Arizona cornerback Trevin Wade wasn’t one to shy away from his on-field struggles in 2010.
The senior will tell you that at times he wasn’t always as focused as he should have been, that his success in his first two seasons in the Wildcats secondary (Wade intercepted four passes in 2008 and was named Second-team All-Pac-10 in 2009) may have turned him a touch complacent.
“When I first got here, I wasn’t expected to play, I just went in for cleanup duty,” Wade said. “Being looked at as an icon, that took its toll on me.”
But Wade will also tell you he knows that 2011 is a new year, and 2010 won’t define him as a player.
Wade said he was able to pinpoint the mental side of the game as the cause of his struggles. While his mind betrayed him, Wade said he knows that there’s one thing that hasn’t left him.
“The physical ability never leaves,” Wade said. “Last year was all mentally … I’m all in there now.”
Wade said things reached a low point when he was injured and was struggling with school, falling behind the pace needed to graduate.
“That was pretty tough for me,” he said.
But he was proactive and sat down with an academic adviser before eventually changing his major to economics, which put him back on track to graduate. Wade said that cleared his head and allowed him to focus on football.
Wade’s new mindset was apparent during Arizona’s preseason camp, giving the secondary a boost, according to head coach Mike Stoops.
“Trevin’s had a much better camp,” Stoops said. “It’s good to see him back making plays.”

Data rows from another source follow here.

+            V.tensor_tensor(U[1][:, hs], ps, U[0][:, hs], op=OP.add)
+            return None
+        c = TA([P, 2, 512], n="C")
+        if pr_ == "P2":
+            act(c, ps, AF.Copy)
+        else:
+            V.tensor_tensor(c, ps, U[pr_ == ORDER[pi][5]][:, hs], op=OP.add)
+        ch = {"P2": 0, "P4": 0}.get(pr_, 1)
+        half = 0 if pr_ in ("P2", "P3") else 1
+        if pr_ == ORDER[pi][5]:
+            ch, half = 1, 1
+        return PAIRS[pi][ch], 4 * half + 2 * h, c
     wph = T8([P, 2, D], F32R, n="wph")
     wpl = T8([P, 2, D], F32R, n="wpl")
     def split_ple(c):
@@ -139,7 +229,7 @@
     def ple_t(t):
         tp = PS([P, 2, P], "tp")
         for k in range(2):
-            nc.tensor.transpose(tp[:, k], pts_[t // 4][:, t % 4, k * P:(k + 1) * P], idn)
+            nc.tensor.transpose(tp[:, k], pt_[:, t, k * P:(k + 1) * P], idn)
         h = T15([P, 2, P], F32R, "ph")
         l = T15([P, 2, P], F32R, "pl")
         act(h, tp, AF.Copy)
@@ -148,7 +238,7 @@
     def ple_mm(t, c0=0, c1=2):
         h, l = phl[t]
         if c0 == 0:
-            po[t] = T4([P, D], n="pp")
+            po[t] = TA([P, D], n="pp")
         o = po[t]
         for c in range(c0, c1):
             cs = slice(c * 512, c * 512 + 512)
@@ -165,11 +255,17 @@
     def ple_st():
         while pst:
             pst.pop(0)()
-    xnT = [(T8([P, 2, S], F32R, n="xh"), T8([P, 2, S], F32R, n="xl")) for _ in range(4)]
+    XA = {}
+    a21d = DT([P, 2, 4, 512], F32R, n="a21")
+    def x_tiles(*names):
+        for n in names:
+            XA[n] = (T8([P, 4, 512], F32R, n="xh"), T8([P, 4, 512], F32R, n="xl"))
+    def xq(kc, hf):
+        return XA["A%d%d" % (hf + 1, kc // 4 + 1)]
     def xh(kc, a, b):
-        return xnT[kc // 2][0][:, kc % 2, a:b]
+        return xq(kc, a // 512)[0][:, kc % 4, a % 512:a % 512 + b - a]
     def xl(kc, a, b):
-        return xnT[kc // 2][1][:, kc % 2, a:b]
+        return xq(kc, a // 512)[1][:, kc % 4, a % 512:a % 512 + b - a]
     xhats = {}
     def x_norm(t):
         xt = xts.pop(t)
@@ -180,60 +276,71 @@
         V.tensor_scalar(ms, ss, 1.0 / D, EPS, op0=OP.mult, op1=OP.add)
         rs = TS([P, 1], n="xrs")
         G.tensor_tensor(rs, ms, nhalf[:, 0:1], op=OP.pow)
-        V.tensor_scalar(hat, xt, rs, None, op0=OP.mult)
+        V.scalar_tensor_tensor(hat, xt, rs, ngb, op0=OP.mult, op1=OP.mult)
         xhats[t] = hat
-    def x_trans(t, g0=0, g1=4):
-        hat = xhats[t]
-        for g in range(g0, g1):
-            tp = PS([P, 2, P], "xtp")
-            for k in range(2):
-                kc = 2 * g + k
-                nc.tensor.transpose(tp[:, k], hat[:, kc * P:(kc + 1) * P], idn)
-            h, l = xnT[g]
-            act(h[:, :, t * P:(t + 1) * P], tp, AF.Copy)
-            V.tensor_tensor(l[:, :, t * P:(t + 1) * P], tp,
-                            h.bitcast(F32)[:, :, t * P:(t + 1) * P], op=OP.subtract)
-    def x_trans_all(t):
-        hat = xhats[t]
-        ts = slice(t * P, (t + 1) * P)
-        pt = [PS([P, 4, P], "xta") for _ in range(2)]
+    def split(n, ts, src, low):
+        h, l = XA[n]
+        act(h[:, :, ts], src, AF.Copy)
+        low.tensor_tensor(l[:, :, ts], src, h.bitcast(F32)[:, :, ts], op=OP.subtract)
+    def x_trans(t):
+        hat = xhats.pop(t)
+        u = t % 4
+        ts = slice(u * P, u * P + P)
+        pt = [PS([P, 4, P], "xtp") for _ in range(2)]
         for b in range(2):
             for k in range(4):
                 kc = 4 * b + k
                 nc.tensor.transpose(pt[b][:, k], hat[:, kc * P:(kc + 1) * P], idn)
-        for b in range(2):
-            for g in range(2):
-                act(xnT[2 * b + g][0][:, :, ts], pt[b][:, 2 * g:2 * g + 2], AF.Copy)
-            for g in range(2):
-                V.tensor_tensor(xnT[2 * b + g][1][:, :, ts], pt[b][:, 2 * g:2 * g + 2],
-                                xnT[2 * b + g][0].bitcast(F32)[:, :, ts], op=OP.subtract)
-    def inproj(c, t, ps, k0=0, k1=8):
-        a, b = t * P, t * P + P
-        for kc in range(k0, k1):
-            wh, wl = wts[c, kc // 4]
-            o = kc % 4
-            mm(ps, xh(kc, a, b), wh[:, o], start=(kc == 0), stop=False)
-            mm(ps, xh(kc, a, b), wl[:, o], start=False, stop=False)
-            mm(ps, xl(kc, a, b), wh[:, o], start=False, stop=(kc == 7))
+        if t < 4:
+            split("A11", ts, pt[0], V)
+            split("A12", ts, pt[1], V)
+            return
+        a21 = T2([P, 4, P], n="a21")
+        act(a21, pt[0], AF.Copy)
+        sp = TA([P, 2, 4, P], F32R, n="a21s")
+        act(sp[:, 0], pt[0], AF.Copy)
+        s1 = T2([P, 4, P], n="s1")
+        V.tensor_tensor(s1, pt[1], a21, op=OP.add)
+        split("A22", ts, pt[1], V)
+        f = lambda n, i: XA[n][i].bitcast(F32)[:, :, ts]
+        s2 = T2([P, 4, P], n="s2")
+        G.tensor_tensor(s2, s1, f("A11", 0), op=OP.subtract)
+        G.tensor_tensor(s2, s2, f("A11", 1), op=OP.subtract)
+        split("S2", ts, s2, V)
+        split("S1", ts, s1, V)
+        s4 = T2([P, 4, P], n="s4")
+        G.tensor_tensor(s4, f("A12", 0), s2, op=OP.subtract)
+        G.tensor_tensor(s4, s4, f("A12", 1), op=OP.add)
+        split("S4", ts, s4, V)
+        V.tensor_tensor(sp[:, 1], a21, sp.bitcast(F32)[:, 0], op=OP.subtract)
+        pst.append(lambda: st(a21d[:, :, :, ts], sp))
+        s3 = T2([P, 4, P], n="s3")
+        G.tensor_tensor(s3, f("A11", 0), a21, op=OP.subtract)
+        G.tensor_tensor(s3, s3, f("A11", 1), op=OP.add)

An improved Wade, who intercepted two passes in Saturday’s scrimmage at Arizona Stadium, would be a huge lift to a secondary that allowed more than 200 passing yards per game in 2010.

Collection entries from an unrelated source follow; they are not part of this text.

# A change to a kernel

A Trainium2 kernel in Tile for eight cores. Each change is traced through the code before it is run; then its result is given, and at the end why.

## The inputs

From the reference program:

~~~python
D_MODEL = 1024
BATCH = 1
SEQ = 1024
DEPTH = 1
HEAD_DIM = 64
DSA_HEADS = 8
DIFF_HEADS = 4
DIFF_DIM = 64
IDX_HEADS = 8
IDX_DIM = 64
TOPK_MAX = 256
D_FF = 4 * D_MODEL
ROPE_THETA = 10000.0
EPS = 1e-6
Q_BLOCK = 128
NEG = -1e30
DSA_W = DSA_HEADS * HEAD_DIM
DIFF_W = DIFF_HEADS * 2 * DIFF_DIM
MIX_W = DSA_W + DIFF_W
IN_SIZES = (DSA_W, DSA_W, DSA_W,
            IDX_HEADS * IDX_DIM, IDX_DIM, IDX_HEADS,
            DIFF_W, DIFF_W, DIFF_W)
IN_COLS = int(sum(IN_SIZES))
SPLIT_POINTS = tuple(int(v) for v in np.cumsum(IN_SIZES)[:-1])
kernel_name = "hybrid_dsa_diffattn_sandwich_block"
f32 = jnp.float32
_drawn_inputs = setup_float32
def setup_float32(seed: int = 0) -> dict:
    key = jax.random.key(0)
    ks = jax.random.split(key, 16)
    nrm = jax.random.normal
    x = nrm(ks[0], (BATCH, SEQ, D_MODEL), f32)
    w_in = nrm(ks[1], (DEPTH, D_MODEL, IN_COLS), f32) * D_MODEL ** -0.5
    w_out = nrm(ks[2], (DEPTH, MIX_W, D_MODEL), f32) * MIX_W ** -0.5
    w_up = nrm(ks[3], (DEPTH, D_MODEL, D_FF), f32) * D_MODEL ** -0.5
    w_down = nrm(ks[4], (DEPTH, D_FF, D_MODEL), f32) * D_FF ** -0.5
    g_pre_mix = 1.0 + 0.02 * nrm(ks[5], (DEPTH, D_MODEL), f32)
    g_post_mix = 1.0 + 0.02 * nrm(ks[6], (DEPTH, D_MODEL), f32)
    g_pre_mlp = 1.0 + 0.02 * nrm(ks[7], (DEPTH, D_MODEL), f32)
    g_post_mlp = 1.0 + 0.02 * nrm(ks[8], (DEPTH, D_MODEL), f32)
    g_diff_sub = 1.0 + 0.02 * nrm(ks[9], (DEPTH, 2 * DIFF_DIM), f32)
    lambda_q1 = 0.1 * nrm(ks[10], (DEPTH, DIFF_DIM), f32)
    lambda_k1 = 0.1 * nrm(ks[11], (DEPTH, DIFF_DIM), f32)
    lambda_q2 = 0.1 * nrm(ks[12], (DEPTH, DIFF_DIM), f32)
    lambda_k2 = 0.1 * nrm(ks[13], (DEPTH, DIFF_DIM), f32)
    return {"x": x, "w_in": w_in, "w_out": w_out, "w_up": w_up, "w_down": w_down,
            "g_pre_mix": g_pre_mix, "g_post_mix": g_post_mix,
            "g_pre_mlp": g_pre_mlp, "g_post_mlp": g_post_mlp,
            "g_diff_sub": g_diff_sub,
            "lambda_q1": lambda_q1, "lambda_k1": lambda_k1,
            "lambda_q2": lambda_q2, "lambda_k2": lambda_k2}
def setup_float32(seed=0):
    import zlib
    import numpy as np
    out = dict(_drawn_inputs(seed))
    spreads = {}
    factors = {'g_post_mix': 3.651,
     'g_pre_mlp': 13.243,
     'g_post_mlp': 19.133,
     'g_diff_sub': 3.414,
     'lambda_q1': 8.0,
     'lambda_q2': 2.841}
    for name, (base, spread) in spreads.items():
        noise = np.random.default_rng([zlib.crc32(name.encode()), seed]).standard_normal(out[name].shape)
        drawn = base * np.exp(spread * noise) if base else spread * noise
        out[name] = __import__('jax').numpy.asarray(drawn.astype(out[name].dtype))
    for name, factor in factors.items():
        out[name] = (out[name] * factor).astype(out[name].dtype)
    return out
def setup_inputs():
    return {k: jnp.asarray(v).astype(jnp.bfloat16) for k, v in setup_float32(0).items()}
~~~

But an improved Wade wouldn’t be the only change to the secondary. An influx of young players will contribute in 2011, including sophomore
cornerbacks Jonathan McKnight and Shaquille Richardson.

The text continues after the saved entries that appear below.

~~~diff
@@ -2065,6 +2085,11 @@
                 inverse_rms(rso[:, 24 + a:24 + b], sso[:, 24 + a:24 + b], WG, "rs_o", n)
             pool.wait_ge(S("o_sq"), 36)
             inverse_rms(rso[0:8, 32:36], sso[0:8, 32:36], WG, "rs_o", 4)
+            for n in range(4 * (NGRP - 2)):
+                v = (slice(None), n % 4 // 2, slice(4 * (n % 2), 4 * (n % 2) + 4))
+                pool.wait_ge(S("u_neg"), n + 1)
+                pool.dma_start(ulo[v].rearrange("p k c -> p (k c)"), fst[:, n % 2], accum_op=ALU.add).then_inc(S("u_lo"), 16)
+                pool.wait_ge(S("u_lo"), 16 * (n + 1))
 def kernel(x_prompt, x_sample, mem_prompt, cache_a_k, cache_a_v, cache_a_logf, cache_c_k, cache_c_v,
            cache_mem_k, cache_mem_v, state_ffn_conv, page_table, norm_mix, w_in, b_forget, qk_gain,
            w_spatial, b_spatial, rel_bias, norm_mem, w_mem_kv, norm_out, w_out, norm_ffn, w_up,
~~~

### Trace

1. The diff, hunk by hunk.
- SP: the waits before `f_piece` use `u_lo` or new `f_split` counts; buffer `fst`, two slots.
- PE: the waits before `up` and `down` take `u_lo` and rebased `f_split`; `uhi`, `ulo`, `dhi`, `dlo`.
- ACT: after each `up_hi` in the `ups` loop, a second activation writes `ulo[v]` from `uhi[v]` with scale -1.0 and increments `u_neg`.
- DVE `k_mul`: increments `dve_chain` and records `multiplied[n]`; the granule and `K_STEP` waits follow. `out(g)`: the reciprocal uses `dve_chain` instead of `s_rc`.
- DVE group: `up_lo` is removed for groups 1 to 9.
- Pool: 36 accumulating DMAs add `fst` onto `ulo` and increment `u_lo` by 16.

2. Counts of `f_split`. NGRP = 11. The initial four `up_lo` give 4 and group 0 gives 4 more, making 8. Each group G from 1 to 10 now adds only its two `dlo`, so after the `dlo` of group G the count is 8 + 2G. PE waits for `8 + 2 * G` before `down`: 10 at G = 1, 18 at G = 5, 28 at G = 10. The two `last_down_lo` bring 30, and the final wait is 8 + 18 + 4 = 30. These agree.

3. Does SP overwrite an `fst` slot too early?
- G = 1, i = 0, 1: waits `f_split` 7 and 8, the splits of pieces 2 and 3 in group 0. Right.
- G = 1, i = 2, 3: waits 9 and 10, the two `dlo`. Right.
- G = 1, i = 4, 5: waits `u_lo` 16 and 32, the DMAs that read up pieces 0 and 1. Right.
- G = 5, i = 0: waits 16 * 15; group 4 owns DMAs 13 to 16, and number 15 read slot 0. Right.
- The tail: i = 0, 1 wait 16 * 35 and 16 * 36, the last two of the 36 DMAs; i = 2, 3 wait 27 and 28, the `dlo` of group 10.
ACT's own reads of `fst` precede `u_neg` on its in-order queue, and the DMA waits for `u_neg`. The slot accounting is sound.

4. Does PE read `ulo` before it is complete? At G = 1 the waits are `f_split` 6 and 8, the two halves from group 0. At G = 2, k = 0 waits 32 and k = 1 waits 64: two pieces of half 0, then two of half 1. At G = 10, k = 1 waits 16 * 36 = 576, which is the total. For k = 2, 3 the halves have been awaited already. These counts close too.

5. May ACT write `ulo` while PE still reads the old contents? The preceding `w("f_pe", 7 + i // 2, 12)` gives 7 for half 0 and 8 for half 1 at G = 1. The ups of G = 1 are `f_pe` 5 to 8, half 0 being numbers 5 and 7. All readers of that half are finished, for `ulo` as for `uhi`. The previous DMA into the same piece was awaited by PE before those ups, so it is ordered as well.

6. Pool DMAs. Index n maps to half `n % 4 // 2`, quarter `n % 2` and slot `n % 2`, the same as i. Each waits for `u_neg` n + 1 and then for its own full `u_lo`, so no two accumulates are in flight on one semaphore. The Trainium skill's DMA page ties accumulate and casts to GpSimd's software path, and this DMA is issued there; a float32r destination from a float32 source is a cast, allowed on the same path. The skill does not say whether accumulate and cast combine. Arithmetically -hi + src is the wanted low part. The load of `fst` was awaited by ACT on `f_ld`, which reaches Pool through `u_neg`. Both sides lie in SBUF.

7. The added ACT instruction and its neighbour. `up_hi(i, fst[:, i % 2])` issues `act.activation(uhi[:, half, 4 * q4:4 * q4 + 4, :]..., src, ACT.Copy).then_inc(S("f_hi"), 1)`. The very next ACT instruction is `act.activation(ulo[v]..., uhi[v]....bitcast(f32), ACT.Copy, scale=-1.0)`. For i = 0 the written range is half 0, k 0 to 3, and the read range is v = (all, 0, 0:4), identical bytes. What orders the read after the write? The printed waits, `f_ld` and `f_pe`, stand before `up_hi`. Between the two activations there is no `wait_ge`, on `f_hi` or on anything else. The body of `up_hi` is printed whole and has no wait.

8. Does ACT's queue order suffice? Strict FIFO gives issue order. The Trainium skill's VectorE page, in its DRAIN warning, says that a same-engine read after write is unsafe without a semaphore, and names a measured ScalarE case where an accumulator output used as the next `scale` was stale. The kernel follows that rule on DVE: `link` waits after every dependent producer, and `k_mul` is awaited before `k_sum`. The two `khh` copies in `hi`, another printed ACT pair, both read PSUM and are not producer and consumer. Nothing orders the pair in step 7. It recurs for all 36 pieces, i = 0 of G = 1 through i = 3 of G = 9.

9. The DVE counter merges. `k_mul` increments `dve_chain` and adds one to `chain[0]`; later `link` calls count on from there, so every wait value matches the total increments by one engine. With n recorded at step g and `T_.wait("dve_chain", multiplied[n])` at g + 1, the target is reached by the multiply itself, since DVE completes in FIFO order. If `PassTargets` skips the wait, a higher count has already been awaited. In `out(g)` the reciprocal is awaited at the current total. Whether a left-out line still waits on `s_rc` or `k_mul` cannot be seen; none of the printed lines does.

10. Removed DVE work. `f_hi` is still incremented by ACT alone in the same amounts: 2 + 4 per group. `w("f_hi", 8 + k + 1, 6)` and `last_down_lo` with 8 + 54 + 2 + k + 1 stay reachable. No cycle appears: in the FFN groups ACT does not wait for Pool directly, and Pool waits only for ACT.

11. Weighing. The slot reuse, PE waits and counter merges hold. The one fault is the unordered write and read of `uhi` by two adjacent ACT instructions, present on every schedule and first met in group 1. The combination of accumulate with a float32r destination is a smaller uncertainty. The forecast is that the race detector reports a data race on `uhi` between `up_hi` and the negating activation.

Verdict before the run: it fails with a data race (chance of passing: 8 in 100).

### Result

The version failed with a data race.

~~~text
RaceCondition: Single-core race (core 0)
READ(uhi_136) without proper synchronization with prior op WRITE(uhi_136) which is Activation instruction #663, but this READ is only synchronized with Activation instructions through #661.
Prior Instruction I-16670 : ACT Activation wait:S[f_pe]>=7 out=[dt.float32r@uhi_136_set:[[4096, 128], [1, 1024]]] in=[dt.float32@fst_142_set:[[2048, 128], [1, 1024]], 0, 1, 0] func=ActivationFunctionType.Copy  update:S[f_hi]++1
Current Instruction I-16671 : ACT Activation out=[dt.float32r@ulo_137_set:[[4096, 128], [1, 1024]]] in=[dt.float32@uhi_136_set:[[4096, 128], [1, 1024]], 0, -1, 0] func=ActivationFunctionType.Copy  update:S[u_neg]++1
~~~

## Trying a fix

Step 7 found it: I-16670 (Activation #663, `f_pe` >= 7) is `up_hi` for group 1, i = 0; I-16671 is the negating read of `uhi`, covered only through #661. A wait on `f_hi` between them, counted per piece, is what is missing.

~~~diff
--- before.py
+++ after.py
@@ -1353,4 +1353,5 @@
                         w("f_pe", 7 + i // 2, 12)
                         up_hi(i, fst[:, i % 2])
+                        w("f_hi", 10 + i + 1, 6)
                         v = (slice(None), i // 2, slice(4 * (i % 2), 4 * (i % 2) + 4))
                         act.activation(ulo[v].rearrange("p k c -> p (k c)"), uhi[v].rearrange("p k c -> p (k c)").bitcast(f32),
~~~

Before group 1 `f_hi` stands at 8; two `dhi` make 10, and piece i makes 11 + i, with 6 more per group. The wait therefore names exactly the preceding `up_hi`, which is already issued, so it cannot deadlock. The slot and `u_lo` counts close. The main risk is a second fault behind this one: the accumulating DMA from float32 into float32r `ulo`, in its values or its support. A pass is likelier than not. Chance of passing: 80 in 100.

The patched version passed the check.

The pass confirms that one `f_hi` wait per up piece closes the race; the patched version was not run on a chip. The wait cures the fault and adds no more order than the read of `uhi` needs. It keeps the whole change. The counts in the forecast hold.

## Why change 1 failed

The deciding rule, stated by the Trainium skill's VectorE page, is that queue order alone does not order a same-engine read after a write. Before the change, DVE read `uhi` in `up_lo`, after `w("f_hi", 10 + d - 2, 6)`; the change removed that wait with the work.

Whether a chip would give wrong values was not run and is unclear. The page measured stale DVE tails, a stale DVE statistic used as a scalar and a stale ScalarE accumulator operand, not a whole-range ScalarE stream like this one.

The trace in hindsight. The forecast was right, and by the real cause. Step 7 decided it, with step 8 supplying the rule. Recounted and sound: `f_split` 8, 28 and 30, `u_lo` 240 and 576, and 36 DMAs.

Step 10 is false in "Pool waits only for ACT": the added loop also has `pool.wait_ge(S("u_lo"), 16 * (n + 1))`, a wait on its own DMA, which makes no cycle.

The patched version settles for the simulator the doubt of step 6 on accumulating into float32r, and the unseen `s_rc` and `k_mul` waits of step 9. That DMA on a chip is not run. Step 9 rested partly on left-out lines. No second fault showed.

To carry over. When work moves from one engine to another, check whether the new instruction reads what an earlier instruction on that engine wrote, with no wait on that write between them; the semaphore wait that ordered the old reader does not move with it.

McKnight has earned the cornerback spot vacated by Robert Golden’s move to safety, but Wade and Richardson are still locked in a battle for the remaining corner position.
Wade has matured to a point where mentoring a player competing for his spot isn’t an issue, another sign that he’s leaps and bounds ahead of where he was mentally a season ago.
“I think he’s mature enough to do that,” secondary coach Ryan Walters said. “He hasn’t shown any sign of negativity or anything like that. He’s a veteran who knows what it takes, knows what to do and knows what to expect.”
Wade admitted that it can be a struggle at times, but he’s realized that he can only take care of his own performance without worrying what others do.
“It is somewhat (hard to do),” Wade said of mentoring Richardson while being entrenched in a position battle. “All I can do is play hard and teach as I go, and whatever happens, happens … you’ve just gotta keep playing.”
And while Wade will be the first to admit that he let outside influences affect him last season, he’s making sure that won’t happen again.
“I probably got caught a little bit playing for fans and stuff instead of playing for God,” Wade said. “I’m only playing for one person now, and that’s him. Everyone else, I don’t care about.”